Embattled GM suspends two engineers, asks NASA for help
After a roasting in Congress last week, GM has suspended two engineers documents suggest are linked to the ignition switch problem and asked NASA to look into the safety of its recalled cars.
Pablo Martinez Monsivais/AP
Amid an ongoing federal investigation into its recall of vehicles linked to 13 deaths, General Motors has placed two engineers on paid leave and is asking NASA to determine the safety of the cars it is recalling.
The moves come a week after members of Congress sharply criticized GM, saying the company has not been transparent enough in dealing with a defective ignition switch that investigators say momentarily powers down the engine and disables the airbags. About 2.6 million vehicles have been recalled worldwide.
GM did not identify the two engineers, but media reports identify them as Ray DeGiorgio, a switch engineer, and Gary Altman, a chief development engineer. Both men provided depositions last year in a civil suit related to the switches.
Mr. Altman said he first noticed the ignition switch problem in 2004 and described a replacement switch issued in 2006 as an “improvement” but “not a fix to the issue,” according to documents collected by the National Highway Traffic Safety Administration (NHTSA), which is investigating the recall. Even so, Altman said he agreed with the installation of the switch in the vehicles.
Mr. DeGiorgio approved the new switch in April 2006, according to documents, even though he said in his deposition that he did not “recall ever authorizing such a change.”
In a Senate hearing last week, Sen. Claire McCaskill (D) of Missouri said DeGiorgio “lied” under oath. Thursday, she said in a statement that “it’s about time” GM put the two engineers on leave.
“Of the many frustrating moments in our hearing last week, an especially surreal one was learning that the GM employee who had obviously committed perjury hadn't even been suspended and was still on the job in a role with a direct impact on the safety of GM's products,” she said. “This marks a small step in the right direction for GM to take responsibility for poor – and possibly criminal – decisions that cost lives and put millions of American consumers at risk.”
GM is also under fire for missing a deadline last week to answer 107 questions requested by the NHTSA in its investigation. On Wednesday, the agency announced it was fining the automaker $7,000 for every day it fails to comply.
GM, meanwhile, has been trying to show that it is in front of the problem. On Thursday, it announced a program titled “Speak Up for Safety” designed to “remove perceived and real barriers to candid conversations between employees and their leaders as a step to foster a ‘safety first’ culture,” CEO Mary Barra said.
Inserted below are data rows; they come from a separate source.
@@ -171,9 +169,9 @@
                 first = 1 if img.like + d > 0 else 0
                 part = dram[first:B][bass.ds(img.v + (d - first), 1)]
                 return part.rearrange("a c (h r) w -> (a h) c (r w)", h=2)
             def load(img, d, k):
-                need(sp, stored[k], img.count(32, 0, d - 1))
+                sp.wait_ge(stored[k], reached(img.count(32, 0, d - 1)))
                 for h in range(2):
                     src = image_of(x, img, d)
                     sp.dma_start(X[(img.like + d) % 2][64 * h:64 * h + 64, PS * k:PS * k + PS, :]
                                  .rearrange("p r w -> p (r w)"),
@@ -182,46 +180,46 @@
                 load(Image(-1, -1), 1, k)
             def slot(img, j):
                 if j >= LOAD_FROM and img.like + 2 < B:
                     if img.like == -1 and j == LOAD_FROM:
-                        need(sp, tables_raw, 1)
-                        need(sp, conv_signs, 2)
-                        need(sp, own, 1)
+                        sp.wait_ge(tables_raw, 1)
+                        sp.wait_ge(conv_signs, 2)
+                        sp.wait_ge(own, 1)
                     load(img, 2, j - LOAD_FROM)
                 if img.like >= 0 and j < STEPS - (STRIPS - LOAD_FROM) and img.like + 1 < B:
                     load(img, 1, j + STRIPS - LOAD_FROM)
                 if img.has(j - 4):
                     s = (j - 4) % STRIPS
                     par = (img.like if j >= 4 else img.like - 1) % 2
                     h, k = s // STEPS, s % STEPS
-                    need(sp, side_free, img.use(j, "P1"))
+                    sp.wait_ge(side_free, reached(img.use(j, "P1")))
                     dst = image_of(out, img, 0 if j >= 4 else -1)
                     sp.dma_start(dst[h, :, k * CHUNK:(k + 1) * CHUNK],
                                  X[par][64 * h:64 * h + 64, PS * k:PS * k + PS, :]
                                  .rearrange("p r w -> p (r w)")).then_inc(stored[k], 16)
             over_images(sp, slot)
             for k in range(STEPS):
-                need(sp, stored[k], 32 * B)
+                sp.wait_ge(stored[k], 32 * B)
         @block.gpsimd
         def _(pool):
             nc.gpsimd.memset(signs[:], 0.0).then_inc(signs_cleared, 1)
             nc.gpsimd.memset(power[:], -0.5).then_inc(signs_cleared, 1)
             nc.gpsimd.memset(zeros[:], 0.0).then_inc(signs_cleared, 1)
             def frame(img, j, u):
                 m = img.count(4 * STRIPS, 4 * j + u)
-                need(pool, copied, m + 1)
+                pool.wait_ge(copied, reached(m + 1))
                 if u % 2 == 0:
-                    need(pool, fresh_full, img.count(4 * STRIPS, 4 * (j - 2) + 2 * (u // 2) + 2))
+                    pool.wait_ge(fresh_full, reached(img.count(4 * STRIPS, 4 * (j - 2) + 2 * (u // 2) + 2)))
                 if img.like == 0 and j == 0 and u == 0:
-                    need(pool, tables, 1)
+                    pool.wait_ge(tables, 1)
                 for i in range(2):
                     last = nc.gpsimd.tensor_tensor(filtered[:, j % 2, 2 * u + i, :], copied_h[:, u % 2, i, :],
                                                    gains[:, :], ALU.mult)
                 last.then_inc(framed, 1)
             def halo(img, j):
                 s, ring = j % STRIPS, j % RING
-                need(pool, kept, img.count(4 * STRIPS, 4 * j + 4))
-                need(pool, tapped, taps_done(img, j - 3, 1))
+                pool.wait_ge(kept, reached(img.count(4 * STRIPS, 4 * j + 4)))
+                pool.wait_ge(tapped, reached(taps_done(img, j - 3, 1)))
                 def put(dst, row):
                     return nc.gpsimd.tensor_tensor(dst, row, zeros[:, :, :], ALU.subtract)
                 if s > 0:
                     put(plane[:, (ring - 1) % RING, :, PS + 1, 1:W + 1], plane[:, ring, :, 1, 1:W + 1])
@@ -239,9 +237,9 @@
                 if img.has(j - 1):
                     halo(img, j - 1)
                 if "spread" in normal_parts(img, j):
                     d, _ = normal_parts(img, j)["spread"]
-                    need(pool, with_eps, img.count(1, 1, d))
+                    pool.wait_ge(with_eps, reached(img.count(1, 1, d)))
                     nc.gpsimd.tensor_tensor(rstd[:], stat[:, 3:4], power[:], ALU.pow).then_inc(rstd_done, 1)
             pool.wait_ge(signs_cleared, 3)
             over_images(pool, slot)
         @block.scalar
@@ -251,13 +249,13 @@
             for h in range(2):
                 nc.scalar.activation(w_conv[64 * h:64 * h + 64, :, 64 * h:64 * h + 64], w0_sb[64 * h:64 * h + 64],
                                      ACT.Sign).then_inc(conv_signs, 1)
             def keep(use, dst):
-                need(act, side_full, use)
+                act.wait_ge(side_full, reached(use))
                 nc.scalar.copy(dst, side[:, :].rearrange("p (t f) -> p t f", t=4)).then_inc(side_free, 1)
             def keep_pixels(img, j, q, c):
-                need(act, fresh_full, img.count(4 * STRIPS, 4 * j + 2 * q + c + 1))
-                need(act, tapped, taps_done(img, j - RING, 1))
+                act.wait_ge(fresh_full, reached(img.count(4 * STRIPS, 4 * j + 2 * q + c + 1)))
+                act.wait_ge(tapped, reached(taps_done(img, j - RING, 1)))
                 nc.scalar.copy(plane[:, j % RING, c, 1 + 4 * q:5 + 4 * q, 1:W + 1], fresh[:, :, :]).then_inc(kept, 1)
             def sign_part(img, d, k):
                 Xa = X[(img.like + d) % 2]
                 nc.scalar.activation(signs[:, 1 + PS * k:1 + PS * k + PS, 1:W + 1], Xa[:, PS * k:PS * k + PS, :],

The company is also conducting an internal independent investigation, in addition to asking NASA to send a team to verify that the recalled cars, which include Chevrolet Cobalts and other small 2003 to 2007 model-year vehicles, can safely be driven. When that question came up in Congress last week, Ms. Barra said the vehicles were safe so long as no other keys were attached to the ignition key.
The GM recall, combined with the recall of 6.8 million Toyota vehicles worldwide this year, is likely to push federal regulators to clamp down on the industry. Last year, nearly 31 million vehicles were recalled in the US, according to the NHTSA.
Several members of Congress are suggesting measures to improve auto industry safety.
Rep. Henry Waxman (D) of California wants to add a $3 fee on new vehicles to bolster the NHTSA budget. He also wants to raise potential penalties on automakers from $35 million to as much as $200 million.
Sen. Richard Blumenthal (D) of Connecticut wants GM to create a $3 billion to $8 billion trust fund that will pay claims related to the defective vehicles.
Consumer advocate Ralph Nader is also asking Congress to introduce the Dangerous Products Warning Act by Rep. John Conyers (D) of Michigan, which would impose criminal liability for managers who knew of defects but failed to warn federal regulators.